19. Zack Erwin, LHP: He was just a mess. He allowed at least five runs in eight of his 18 games, and he allowed a ton of hits (12.3 H/9) and homers (1.4 HR/9) along the way. He even allowed a fair amount of walks (3.2 BB/9), which is a dealbreaker for a guy who’s supposed to be a control artist. The whole package earned him a demotion late in the season.
24. Sandber Pimentel, 1B: He had a decent enough year, but nothing to move him up the list. His 21 homers aren’t a lot for the Cal League, and he’s already pretty extreme on the Three True Outcomes. He’s the same age as Chris Iriart, who put up a similar line in Beloit this year, but after Iriart’s explosive Stockton debut it’s safe to wonder which one will be higher on the depth chart next spring.
25. Heath Fillmyer, RHP: This list has been a bummer so far, but it has a happy ending with these final two entries. Fillmyer, a recent convert to pitching, made great progress in his second full pro season. He seems to have refined his powerful raw stuff, as he kept his walk rate low and allowed only four homers in a league known for big power numbers. He stayed strong in Double-A, too, though he did hit the DL at the very end of the year.
27. Daniel Gossett, RHP: Saving the best for last. The 2nd-round pick from 2014 nearly fell off the CPL after a weak showing in Beloit last season, but he at least showed signs of life in the second half that year. The addition of a cutter in 2016 moved his game to another level, though, and a guy who previously pitched to contact instead started piling up strikeouts. He wound up in Triple-A by the end of the year, and he’s firmly in my Top 10 at this point in time.
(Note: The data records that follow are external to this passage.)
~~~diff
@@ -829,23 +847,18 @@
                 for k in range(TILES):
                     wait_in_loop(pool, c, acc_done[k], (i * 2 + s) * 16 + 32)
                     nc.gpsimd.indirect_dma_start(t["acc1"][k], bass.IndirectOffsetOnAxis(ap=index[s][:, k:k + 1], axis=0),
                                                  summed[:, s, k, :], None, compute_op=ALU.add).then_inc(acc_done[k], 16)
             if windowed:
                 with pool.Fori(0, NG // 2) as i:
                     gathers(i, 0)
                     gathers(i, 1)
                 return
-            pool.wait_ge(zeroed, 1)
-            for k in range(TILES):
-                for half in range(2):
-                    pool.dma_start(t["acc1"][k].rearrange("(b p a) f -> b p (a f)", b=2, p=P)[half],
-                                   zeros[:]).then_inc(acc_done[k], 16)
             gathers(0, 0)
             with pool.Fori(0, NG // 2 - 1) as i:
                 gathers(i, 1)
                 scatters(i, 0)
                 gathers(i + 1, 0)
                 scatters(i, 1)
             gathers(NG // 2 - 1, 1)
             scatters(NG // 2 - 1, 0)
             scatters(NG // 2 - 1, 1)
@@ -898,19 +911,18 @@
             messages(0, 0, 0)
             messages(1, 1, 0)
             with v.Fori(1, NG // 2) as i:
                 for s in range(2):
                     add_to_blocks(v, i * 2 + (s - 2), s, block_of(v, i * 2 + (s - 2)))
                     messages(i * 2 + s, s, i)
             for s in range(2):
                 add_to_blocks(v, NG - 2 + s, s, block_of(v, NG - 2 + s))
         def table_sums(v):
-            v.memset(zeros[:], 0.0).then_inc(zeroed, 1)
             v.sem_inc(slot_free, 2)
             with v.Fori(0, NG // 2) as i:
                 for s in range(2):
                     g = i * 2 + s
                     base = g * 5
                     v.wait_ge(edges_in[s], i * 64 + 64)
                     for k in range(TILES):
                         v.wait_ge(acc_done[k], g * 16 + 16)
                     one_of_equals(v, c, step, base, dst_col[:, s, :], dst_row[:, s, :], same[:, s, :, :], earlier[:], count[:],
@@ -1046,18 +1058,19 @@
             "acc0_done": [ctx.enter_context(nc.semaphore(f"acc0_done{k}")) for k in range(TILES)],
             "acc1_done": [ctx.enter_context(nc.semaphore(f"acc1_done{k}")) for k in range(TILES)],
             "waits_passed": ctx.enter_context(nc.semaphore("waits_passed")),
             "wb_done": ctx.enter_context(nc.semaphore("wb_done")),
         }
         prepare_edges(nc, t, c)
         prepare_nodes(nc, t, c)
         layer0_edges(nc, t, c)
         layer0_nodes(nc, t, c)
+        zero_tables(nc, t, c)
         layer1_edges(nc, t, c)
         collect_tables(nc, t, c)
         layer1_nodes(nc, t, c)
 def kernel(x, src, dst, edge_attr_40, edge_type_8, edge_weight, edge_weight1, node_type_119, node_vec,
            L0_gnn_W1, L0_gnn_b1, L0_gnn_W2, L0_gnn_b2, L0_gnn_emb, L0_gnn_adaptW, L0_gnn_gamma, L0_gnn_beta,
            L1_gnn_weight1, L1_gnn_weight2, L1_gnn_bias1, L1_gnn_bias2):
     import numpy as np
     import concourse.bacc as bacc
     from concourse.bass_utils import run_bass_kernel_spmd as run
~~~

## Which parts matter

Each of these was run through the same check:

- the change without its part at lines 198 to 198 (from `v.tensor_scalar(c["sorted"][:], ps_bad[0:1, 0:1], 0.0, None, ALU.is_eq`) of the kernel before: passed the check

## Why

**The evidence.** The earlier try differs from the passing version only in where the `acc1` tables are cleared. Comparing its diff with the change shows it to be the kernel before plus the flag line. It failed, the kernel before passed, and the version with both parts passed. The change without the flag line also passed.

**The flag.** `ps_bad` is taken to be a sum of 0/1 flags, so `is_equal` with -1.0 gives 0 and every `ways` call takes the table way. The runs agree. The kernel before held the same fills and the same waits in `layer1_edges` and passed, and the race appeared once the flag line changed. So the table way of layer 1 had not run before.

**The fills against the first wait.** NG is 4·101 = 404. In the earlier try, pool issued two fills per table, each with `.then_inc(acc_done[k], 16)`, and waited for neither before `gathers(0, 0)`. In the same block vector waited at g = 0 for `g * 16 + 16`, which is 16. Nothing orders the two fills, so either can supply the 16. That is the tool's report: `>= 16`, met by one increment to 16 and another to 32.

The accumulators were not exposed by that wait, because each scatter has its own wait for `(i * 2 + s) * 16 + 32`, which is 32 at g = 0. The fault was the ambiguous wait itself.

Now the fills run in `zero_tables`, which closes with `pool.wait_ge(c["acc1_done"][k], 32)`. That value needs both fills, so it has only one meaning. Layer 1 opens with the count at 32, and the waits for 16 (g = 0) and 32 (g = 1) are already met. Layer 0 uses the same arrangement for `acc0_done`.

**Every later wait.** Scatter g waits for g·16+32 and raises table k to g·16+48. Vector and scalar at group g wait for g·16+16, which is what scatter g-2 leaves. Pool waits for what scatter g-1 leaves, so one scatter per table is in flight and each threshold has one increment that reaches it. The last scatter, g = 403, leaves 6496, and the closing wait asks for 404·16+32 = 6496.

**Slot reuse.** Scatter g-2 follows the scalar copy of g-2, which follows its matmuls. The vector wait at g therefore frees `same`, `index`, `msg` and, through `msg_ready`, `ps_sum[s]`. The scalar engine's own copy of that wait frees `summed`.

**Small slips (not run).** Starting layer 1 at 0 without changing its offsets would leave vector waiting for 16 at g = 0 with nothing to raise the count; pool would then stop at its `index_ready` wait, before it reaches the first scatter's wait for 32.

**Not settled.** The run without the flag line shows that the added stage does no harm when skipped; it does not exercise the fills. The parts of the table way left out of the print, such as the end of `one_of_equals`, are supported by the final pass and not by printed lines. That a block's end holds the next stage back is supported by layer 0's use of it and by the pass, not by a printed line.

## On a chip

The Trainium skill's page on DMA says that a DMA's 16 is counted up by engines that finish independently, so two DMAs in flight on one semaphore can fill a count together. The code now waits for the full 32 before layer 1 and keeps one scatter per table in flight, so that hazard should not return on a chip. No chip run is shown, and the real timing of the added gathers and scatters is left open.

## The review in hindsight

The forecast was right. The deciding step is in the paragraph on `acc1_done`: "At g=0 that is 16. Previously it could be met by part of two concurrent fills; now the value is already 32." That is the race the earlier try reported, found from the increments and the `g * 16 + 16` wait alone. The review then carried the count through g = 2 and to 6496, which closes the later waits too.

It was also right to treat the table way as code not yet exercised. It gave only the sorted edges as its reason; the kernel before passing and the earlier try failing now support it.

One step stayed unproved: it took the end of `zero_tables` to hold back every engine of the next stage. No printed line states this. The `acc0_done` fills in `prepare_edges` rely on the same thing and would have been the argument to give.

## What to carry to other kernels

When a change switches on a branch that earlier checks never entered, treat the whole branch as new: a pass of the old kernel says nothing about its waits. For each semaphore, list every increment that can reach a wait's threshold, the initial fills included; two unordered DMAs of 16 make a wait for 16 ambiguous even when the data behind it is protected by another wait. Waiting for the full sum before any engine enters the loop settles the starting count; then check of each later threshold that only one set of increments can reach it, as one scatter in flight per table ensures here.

At least three of these guys will certainly fall off the CPL this winter, while some others like Marincov, Friedrichs, Naile, Manarino, Iriart, and Harris should find themselves in the running in the 20-30 range.
There was a big addition late in the year too, as national Top 100 prospect Grant Holmes came over in the Reddick/Hill trade. Unfortunately, he also got hit hard after his arrival, though he has the excuse of being a 20-year-old in the midst of setting a career-high in innings. He still had a solid year overall.
Not a great year for Stockton. The top prospects mostly hit bumps in the road, and the best pitcher (Gossett) and hitter (Marincov) were promoted by June. Several of the disappointing names were on the younger side, and scuffling in High-A at age 20 or 21 isn’t the end of the world, but you’d still rather see them succeed as soon as possible. The Ports can hang their hats on a couple early success stories and look forward to some exciting new talent next summer (A.J. Puk?), but there was no joy in Mudville in 2016.